Autonomi is designed with ease of use in mind for app developers, too. Developing simple apps is just a short step from what developers are familiar with in terms of APIs and methodologies.
However, those wishing to perform more complex system-level tasks will need to go deeper into its architecture—there are some big differences between traditional client-server systems and decentralized architectures.
This section provides a brief introduction to the underlying technical architecture of the Network…
The first step in understanding the architecture of Autonomi is to take a look at distributed hash tables. These are structures that map a unique ID to something on the distributed network, be that data, a device or a service.
Kademlia is a distributed hash table (DHT) protocol which provides a way for millions of computers to self-organize into a network, communicate with other computers on the network, and share resources between devices, all without a central controlling entity.

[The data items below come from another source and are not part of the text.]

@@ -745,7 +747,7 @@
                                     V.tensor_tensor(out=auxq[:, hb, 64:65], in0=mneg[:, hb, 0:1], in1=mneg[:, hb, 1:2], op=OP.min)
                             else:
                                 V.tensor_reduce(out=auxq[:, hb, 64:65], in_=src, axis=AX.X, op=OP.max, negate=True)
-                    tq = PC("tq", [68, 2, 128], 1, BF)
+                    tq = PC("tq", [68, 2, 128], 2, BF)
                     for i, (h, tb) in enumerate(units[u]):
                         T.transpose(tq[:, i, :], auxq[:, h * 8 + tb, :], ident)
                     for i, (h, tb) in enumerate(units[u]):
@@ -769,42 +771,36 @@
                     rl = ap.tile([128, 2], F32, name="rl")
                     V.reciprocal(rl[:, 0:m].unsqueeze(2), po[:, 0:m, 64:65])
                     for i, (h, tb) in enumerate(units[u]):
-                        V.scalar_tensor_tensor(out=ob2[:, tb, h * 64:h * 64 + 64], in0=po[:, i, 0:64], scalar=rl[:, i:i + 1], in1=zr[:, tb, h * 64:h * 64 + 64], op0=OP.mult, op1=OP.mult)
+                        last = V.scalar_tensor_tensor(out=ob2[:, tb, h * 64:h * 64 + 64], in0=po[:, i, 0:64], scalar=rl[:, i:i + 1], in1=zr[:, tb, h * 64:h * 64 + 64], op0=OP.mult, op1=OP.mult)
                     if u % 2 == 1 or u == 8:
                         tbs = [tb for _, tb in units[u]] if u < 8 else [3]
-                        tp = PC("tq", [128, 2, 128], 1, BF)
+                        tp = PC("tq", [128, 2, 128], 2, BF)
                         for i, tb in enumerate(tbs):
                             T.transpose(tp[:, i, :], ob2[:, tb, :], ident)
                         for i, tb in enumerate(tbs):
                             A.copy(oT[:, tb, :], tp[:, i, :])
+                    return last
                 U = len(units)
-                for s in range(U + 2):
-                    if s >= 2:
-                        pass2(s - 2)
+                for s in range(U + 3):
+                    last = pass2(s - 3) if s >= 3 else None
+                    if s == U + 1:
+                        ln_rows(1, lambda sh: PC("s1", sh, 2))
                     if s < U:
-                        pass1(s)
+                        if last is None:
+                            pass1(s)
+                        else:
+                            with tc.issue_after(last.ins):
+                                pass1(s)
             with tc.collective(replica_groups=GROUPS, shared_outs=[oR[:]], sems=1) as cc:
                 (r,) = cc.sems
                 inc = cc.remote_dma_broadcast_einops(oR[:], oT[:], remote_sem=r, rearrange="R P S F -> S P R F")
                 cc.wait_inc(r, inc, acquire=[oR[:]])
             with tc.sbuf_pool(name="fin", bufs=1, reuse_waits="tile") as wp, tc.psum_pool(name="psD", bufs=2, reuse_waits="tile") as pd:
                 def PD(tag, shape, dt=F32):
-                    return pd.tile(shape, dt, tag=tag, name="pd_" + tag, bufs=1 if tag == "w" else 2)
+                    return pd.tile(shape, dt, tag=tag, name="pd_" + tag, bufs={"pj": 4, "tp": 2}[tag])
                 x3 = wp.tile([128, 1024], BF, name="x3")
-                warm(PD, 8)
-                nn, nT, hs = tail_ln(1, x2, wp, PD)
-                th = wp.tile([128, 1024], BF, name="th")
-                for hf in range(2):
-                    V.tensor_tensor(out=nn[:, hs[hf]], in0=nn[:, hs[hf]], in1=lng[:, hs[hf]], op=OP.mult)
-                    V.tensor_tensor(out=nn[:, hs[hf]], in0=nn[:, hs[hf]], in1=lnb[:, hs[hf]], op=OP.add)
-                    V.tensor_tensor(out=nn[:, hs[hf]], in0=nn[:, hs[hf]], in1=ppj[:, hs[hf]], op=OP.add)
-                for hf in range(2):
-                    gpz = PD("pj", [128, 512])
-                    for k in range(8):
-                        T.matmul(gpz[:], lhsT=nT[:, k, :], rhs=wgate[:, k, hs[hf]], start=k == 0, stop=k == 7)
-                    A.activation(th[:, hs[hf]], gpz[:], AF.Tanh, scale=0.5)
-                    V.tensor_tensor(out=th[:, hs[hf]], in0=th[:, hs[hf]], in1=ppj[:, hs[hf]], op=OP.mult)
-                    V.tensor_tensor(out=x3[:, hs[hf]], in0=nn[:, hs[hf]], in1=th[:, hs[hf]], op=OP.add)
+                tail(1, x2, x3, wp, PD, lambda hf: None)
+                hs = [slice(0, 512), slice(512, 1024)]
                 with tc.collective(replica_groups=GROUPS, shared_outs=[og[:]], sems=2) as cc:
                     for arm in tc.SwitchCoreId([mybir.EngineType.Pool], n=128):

Petar Maymounkov and David Mazières released the Kademlia distributed hash table in 2002. The idea is that nodes form a network overlay, and are identified with a different node identification system. So a node with an IP address of 96.251.182.97 might have a 256-bit XOR address that looks like this: 17846cb8a4b53c9e44c616d2415a15984283eee975a1dac8f488dd91d0aed1cd
.
Bitwise Exclusive OR (XOR) has the feature that each address is a unique distance from any other address in the address range. XOR distance bears no relation to physical distance. Indeed, two pieces of data on the network may be very close XOR-wise but be sitting on machines located on opposite sides of the world.

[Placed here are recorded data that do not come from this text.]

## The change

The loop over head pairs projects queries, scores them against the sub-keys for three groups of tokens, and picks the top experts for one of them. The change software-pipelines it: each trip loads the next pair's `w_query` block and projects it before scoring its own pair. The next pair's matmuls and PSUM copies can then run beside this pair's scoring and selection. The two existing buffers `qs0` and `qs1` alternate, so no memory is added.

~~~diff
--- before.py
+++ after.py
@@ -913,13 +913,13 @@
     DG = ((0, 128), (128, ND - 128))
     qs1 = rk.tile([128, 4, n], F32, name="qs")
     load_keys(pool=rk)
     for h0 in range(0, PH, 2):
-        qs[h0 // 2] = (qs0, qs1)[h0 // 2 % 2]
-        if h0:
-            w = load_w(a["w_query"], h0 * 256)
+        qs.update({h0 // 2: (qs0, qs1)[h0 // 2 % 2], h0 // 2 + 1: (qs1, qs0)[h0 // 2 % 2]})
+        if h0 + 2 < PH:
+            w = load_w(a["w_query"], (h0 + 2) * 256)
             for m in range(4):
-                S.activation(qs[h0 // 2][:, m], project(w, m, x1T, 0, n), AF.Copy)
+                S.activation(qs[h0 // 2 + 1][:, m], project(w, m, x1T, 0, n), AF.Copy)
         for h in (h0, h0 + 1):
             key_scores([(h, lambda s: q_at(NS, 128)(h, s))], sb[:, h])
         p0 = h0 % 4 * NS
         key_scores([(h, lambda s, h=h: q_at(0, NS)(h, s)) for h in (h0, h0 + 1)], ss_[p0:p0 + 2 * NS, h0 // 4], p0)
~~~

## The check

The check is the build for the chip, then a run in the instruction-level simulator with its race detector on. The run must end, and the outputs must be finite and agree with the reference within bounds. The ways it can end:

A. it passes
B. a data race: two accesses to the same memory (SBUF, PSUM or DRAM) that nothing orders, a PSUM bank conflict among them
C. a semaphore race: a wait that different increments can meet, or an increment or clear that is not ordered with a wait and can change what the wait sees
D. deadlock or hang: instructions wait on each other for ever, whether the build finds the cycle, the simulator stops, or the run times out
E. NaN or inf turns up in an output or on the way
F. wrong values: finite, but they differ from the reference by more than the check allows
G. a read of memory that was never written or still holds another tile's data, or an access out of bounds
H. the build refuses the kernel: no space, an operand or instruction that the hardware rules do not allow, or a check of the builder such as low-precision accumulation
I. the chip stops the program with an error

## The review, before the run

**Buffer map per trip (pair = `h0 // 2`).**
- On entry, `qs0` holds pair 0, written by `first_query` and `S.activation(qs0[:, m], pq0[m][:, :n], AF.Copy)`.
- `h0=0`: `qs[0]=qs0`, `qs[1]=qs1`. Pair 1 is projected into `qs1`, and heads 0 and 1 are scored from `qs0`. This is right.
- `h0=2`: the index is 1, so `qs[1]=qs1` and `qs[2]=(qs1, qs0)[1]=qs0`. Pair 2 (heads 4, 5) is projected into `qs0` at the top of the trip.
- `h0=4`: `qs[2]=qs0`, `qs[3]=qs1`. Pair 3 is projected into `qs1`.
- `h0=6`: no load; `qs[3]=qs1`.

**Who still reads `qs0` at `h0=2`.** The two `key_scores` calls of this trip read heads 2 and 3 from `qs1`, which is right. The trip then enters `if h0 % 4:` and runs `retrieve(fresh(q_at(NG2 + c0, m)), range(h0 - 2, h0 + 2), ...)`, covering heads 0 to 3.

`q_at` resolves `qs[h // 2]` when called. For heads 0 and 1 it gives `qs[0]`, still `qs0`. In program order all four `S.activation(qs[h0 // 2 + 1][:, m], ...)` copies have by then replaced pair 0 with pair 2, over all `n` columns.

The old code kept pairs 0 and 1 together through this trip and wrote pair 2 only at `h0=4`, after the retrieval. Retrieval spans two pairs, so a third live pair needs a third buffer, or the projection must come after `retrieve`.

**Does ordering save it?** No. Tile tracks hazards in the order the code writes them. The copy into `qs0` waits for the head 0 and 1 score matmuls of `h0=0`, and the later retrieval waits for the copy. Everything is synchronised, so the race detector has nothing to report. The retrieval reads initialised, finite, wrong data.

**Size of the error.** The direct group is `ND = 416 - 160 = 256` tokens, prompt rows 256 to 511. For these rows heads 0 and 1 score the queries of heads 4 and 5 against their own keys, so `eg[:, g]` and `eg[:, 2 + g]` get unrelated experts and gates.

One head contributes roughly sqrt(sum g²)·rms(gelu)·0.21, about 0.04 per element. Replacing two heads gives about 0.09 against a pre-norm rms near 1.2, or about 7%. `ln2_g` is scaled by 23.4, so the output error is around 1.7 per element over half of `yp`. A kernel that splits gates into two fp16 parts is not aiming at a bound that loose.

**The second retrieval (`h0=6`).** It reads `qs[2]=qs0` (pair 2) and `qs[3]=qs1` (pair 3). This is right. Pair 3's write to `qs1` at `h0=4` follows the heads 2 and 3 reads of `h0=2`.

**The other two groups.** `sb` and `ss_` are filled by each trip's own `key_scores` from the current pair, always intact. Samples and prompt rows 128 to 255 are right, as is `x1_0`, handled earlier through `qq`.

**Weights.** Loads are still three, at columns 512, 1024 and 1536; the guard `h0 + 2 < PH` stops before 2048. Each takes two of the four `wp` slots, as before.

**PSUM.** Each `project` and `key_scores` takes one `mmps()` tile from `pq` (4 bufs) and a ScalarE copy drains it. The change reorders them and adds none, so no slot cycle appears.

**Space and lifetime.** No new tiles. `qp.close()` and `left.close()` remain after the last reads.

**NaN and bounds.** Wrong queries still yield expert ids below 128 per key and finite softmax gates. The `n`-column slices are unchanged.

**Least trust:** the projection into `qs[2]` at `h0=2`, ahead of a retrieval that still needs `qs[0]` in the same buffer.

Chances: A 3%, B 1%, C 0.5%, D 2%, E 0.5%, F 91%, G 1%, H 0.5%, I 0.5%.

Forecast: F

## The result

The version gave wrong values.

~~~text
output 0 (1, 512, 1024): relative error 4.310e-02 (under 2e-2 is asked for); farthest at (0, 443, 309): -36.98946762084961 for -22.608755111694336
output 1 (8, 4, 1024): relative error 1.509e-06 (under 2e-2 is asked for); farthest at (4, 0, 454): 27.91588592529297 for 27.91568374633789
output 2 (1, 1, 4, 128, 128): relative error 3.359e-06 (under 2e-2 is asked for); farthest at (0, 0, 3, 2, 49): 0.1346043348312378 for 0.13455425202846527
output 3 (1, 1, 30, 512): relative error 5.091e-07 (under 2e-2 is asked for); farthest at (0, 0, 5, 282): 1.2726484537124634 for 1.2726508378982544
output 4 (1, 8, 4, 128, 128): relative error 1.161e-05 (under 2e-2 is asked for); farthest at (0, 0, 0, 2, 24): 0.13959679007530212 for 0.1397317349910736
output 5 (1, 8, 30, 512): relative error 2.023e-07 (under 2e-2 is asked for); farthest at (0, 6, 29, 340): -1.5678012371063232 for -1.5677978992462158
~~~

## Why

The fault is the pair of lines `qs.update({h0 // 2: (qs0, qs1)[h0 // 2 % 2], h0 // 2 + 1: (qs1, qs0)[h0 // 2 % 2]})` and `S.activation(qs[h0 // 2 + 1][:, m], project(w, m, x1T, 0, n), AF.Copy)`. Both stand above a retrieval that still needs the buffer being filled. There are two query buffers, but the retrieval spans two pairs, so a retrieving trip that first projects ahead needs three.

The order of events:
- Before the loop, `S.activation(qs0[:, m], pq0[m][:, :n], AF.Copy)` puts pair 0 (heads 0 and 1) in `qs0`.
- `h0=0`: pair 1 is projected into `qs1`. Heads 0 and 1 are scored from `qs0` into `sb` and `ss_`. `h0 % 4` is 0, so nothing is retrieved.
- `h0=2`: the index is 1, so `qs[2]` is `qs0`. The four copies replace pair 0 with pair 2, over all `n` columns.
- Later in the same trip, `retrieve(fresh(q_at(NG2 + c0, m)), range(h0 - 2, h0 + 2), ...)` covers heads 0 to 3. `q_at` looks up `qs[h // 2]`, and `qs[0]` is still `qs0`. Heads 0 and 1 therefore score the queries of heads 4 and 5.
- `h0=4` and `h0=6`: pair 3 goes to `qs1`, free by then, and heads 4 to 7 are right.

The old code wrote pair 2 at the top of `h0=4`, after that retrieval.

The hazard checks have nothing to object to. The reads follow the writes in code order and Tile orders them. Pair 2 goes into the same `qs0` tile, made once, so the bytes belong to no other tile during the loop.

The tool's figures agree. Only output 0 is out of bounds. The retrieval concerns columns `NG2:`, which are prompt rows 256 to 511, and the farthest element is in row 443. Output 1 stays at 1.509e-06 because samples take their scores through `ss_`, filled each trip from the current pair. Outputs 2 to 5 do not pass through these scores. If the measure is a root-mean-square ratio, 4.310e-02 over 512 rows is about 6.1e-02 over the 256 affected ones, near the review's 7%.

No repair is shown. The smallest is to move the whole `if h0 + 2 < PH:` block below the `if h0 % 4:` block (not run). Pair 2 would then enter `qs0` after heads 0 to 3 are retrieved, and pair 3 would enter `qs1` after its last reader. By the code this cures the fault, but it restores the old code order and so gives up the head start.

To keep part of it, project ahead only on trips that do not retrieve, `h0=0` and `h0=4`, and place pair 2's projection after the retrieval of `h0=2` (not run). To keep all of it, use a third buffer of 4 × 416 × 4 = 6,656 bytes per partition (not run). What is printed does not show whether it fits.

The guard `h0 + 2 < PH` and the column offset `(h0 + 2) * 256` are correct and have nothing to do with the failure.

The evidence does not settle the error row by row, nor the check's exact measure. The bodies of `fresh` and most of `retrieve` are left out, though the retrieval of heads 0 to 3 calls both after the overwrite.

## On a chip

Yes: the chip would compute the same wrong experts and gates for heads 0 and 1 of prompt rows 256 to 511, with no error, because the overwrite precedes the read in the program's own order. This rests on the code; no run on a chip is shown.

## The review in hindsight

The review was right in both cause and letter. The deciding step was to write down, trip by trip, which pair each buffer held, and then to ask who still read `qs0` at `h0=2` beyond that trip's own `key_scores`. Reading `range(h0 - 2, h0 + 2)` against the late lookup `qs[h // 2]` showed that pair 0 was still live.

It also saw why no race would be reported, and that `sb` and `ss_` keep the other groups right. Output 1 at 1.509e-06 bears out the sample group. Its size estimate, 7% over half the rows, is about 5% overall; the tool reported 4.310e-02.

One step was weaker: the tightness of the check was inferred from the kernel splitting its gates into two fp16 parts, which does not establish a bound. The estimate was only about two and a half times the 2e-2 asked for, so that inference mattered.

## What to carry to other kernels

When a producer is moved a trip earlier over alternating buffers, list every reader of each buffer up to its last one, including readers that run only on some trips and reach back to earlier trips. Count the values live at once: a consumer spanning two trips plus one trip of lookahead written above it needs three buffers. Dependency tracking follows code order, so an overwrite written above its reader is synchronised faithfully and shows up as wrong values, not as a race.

With potentially millions of devices on a network, there's no way a single node could keep track of them all without running out of resources. Instead it keeps a record (a routing table) containing information about a small number of other nodes and lets the magical uniqueness of XOR distances do the rest.
Each node is a unique distance from every XOR address in the space, which means its routing table is also unique. The address space is enormous: 2^256 is more than the number of atoms in the universe. To make this space manageable it is broken into k-buckets. The furthest away bucket (in terms of XOR distance) contains half the network, the next furthest away represents a quarter of the network, the next furthest an eighth, and so on.
Autonomi is based on Kademlia. Each node's routing table contains information on up to 20 nodes in each k-bucket. This means it knows everything about the nodes in the address space close to it, but very little about space furthest away—but crucially it does know some nodes in that space, and those nodes, of course, know everything about other nodes close to them and can pass messages on. The bigger the Network becomes, the more secure it will get because an individual node will have influence over a decreasing range of addresses.
Every piece of data has a unique address; in the jargon it is ‘content-addressable’—its content defines where it is stored. When a node wants to retrieve a piece of data, it checks its address, then asks the node closest to that address whether it's holding the data. That node in turn checks the address and sees whether it knows a node that's closer. If it does, it passes the message on to that node, and so on, until it reaches the node that's actually holding the data. The same messaging process happens when saving data too. It is very fast and efficient, with the enormous address space being traversable in just a few hops.
In the Autonomi Network, a node's closest neighbours (again, in XOR terms) are called its ‘close group’. Data stored at a node is automatically replicated to the nodes in its close group for redundancy. As nodes leave and others join (a process known as churn) the node's close group will change. The size of the close group is defined by a tuneable parameter, currently it is set at 5.
So, nodes must constantly update their routing tables. They do this by observing which nodes are alive, dead and newly arrived during the course of their day-to-day operations.